Defendant was sentenced under pre-guideline law, and then took a direct appeal as prescribed in the sentencing agreement. This court upheld his conviction and sentence. See United States v. Furman, 31 F.3d 1034 (10th Cir.1994). Defendant, who is currently incarcerated at the federal penitentiary in Florence, Colorado, was never transferred to the Big Springs, Texas facility. Eventually, he commenced this proceeding in the federal district of New Mexico, seeking to vacate his conviction or correct/reduce his sentence. Among the grounds asserted, defendant alleged the government had breached the sentencing agreement in several respects.

Given defendant's request for judicial redaction of his original petition with reference to Rule 35, the proceeding is not as broad as that omnibus pleading would suggest. Thus, we first identify those claims which were properly dismissed without prejudice when defendant's petition was transformed into a proper Rule 35 motion. We then reach the remaining objections and affirm their rejection on the merits.1

Although broader than present Rule 35, the pre-guideline version of the rule still concerned only the correction/reduction of sentence. Fed.R.Crim.P. 35(a) (correction of illegal sentence and sentence imposed in illegal manner); 35(b) (discretionary reduction of sentence). Much of defendant's petition clearly relates to other matters.
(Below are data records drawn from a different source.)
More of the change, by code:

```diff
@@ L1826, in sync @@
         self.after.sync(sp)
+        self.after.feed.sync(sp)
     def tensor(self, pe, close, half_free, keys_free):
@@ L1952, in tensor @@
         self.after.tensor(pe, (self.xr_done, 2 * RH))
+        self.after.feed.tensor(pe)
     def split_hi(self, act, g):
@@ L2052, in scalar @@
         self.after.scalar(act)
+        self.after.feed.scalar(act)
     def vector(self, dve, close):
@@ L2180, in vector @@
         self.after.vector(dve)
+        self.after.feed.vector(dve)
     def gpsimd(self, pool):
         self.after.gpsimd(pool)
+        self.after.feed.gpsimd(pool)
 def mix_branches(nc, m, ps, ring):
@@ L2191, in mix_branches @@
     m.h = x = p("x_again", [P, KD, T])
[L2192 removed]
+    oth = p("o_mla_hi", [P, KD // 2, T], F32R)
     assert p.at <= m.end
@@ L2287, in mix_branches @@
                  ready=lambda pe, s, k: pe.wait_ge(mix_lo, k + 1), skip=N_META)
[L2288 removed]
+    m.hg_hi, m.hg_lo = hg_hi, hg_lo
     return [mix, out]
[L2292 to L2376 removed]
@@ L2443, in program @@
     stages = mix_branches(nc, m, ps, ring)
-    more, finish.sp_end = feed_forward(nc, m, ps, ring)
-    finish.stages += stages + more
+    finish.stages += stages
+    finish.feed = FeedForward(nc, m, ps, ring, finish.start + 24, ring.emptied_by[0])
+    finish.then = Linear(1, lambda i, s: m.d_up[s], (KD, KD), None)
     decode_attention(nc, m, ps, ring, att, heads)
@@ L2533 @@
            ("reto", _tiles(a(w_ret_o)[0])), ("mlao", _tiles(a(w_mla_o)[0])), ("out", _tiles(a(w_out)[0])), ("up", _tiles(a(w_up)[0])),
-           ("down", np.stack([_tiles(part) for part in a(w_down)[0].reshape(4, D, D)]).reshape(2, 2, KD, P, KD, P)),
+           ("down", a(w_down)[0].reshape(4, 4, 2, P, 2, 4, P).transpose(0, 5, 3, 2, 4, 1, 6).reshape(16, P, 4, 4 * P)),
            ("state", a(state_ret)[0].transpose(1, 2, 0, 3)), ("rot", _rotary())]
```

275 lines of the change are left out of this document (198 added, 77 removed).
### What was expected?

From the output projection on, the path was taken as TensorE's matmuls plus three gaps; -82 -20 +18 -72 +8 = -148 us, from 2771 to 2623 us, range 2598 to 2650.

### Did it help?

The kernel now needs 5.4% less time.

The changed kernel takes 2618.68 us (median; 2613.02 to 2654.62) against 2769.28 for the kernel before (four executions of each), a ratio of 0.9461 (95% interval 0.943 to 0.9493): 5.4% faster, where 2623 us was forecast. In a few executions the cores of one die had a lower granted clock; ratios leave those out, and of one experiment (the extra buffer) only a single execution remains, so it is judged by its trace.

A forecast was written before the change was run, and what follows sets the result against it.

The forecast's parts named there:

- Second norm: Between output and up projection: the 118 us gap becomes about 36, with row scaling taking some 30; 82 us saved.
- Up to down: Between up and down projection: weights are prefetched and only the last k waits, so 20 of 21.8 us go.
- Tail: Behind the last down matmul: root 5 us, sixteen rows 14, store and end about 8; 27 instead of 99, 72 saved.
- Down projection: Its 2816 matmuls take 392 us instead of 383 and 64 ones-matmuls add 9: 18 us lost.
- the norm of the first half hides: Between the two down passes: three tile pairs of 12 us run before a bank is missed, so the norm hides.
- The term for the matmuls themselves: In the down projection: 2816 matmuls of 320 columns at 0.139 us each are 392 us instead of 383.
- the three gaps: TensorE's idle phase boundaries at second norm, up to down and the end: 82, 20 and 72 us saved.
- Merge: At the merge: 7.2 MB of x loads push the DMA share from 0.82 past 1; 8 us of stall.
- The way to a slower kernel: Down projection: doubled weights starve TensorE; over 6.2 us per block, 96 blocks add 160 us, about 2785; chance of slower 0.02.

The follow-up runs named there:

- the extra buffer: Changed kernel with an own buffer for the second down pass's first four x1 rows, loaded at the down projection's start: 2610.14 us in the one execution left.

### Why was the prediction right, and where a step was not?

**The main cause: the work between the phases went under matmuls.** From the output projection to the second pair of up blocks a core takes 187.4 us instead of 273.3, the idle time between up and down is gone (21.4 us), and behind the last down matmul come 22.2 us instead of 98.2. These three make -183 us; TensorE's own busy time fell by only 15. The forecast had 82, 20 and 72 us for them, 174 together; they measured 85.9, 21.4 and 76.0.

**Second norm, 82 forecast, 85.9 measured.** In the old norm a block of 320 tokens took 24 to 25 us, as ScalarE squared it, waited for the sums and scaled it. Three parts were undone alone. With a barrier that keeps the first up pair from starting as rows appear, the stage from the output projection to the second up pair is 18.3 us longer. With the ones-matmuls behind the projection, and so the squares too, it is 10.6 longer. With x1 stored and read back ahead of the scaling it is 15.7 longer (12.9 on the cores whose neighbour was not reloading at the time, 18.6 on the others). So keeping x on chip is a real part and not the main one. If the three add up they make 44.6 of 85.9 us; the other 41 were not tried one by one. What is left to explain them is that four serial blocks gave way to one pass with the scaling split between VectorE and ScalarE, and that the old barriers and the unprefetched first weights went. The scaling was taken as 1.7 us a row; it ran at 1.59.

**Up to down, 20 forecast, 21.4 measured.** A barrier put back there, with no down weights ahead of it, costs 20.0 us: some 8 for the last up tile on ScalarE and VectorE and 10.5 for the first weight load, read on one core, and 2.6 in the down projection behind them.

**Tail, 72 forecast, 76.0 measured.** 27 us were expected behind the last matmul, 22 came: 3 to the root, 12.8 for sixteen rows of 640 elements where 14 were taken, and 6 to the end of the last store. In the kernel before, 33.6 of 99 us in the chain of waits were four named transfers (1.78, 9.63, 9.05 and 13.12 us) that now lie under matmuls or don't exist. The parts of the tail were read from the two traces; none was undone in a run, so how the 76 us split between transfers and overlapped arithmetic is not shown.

Many of his objections, regarding speedy trial, constructive amendment, double jeopardy, illegal seizure, and prosecutorial misconduct (selective prosecution and obstruction of justice), question the validity of his conviction, and thus were appropriately left to pursuit under § 2255. See United States v. Rourke, 984 F.2d 1063, 1067 (10th Cir.1992); United States v. Hamilton, 553 F.2d 63, 65 (10th Cir.1977). Others, concerning good-time credit and parole procedure, go to the execution of sentence and, thus, should be brought against defendant's custodian under 28 U.S.C. § 2241. See Brown v. Smith, 828 F.2d 1493, 1495 (10th Cir.1987); Dunn v. United States Parole Comm'n, 818 F.2d 742, 744 (10th Cir.1987); see also United States v. Scott, 803 F.2d 1095, 1096 (10th Cir.1986). Still others, involving conditions of confinement and related civil rights allegations, should be brought against the offending federal officials pursuant to Bivens v. Six Unknown Named Agents, 403 U.S. 388 (1971). See Badea v. Cox, 931 F.2d 573, 574 (9th Cir.1991); see, e.g., United States v. Sisneros, 599 F.2d 946, 947 (10th Cir.1979); cf. Richards v. Bellmon, 941 F.2d 1015, 1018 (10th Cir.1991) (same point made in 42 U.S.C. § 1983 context). These claims were all properly dismissed without prejudice, in accordance with defendant's own request.

Turning to matters appropriately considered under Rule 35, we review defendant's claims regarding breach of the sentencing agreement de novo. See Cunningham v. Diesslin, 92 F.3d 1054, 1058 (10th Cir.1996).